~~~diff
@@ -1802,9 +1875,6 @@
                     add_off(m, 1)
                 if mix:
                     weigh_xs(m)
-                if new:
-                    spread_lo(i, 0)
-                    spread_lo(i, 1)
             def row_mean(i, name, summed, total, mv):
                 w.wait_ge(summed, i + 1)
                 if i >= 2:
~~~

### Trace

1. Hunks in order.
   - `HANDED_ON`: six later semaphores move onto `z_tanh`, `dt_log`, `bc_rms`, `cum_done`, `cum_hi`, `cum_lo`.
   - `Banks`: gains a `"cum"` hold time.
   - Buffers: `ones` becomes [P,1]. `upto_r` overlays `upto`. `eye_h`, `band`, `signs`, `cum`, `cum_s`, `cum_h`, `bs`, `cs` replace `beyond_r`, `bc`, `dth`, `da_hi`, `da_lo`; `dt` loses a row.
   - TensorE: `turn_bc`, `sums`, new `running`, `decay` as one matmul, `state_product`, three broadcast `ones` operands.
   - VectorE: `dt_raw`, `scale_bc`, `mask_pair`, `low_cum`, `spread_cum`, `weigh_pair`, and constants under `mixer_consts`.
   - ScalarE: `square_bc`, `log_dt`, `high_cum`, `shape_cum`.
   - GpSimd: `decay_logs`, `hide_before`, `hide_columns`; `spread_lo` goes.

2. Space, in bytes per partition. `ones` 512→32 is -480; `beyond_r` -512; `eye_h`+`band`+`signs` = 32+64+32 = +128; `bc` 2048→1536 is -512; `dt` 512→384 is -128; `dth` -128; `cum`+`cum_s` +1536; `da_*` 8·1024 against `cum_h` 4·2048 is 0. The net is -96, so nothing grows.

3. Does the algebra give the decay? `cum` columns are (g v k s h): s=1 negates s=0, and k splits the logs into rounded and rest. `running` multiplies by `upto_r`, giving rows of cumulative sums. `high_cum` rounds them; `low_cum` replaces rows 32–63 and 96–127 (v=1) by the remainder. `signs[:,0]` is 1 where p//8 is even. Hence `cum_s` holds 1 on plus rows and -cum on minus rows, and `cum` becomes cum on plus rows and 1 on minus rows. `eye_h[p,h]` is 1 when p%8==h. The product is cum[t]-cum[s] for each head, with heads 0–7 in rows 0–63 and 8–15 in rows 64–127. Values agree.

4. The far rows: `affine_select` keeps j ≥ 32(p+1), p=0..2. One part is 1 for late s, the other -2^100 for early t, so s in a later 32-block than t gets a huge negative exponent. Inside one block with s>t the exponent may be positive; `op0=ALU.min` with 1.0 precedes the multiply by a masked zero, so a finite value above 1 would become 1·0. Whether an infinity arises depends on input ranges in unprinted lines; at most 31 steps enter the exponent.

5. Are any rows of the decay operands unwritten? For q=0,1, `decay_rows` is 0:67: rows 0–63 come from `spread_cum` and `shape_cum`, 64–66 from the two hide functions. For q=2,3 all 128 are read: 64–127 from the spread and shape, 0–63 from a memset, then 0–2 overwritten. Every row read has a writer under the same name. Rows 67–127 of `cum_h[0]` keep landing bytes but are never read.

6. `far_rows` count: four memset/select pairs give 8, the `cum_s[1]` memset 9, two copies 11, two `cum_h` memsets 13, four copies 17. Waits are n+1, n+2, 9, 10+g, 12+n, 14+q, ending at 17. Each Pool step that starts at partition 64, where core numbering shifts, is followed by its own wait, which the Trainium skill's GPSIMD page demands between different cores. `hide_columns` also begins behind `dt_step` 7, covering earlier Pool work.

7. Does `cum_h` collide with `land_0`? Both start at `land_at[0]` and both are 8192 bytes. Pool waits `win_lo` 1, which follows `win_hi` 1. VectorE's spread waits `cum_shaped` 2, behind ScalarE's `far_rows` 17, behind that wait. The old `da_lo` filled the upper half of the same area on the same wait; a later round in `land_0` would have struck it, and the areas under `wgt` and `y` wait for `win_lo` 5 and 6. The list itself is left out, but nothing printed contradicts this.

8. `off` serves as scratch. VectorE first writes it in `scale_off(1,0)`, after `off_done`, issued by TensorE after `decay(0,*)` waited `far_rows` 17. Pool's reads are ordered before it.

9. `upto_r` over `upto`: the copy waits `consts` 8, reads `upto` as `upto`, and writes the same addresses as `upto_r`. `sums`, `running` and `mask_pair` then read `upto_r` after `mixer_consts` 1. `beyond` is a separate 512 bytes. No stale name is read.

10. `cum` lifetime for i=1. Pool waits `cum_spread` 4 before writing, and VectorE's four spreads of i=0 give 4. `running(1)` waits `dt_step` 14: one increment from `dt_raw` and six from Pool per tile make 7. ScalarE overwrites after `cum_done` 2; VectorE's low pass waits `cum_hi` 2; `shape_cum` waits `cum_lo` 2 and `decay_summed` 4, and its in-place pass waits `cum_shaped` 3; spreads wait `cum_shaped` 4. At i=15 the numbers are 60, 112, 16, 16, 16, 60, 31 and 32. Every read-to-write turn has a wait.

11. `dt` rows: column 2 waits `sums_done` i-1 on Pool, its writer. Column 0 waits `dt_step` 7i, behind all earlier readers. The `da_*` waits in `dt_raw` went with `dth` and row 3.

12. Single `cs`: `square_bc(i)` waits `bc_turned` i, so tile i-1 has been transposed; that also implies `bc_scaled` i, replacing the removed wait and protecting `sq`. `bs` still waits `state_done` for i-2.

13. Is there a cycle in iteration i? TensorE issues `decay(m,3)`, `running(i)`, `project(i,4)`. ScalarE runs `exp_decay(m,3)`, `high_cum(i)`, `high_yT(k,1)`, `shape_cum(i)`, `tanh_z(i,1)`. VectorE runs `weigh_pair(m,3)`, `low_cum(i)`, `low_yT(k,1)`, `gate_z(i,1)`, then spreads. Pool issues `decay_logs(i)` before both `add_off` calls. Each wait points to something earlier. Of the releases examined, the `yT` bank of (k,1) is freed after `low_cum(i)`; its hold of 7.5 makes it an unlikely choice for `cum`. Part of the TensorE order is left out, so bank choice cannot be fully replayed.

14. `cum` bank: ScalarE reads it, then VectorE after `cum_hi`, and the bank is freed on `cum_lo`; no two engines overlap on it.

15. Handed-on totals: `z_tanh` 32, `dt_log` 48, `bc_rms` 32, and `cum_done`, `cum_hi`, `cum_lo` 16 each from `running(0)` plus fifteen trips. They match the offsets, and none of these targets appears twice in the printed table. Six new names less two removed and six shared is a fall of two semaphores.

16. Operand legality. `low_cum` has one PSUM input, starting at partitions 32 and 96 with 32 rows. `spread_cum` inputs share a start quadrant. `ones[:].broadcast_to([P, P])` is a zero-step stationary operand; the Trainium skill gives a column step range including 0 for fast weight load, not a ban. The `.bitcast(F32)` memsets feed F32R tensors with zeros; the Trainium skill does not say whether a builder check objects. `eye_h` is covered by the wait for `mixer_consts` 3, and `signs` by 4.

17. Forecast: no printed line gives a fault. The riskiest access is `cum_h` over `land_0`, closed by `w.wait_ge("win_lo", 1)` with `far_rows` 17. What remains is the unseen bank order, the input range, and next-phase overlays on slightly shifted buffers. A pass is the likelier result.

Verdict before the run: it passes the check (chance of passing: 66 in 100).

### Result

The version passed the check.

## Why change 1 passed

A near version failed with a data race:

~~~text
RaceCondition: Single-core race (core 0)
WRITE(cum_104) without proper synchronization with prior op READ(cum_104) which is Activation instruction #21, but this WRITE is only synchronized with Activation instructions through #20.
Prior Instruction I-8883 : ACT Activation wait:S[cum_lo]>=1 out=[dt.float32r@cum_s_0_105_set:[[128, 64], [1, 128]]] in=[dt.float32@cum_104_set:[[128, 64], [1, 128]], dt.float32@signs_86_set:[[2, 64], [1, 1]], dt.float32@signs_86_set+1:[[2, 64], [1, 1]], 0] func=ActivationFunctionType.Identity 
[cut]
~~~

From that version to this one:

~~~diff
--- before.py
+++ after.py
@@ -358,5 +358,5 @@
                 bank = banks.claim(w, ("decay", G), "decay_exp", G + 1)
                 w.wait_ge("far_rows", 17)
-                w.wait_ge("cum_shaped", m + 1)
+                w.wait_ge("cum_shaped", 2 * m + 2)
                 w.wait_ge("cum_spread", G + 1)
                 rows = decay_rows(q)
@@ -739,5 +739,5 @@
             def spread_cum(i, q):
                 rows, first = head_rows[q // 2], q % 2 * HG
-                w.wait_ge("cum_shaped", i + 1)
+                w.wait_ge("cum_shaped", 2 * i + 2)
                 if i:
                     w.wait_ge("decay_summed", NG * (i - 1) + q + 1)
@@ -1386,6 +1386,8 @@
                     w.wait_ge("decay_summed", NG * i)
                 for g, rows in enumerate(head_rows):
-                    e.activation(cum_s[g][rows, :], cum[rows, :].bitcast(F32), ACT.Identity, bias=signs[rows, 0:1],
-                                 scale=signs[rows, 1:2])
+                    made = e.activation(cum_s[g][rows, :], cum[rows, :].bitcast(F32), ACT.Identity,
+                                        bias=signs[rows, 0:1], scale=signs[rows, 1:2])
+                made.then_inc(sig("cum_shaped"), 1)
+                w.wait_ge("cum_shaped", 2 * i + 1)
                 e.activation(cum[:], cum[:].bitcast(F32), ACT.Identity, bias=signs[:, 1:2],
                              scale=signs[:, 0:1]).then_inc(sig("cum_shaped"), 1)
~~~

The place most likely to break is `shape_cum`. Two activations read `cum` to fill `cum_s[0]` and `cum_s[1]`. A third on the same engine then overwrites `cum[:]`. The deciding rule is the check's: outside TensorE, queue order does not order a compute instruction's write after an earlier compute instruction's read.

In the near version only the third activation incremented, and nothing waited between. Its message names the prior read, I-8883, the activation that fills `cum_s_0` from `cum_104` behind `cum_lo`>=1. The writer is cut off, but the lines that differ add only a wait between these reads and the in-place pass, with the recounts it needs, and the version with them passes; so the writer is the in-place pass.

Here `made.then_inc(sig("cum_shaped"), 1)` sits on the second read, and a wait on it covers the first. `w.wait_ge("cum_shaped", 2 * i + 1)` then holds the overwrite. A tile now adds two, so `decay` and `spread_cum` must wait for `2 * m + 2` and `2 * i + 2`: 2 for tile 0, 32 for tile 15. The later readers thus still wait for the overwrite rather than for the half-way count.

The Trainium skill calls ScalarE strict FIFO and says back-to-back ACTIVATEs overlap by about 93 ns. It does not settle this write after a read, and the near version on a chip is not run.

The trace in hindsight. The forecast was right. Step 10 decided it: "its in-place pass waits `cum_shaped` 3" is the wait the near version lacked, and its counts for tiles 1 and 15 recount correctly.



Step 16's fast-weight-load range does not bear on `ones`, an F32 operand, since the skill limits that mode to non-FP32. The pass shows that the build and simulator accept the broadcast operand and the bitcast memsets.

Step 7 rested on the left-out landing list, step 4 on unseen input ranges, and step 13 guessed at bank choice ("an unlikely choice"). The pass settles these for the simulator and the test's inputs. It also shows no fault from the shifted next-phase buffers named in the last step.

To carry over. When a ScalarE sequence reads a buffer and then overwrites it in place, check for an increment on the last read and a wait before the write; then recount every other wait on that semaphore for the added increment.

════════════════════

— Exercise details —
Return exactly the lines that run from the top of the listing above to the line containing "loses a row.", please, keeping both end lines and leaving out everything else.

— Answer space —
~~~diff
@@ -1802,9 +1875,6 @@
                     add_off(m, 1)
                 if mix:
                     weigh_xs(m)
-                if new:
-                    spread_lo(i, 0)
-                    spread_lo(i, 1)
             def row_mean(i, name, summed, total, mv):
                 w.wait_ge(summed, i + 1)
                 if i >= 2:
~~~

### Trace

1. Hunks in order.
   - `HANDED_ON`: six later semaphores move onto `z_tanh`, `dt_log`, `bc_rms`, `cum_done`, `cum_hi`, `cum_lo`.
   - `Banks`: gains a `"cum"` hold time.
   - Buffers: `ones` becomes [P,1]. `upto_r` overlays `upto`. `eye_h`, `band`, `signs`, `cum`, `cum_s`, `cum_h`, `bs`, `cs` replace `beyond_r`, `bc`, `dth`, `da_hi`, `da_lo`; `dt` loses a row.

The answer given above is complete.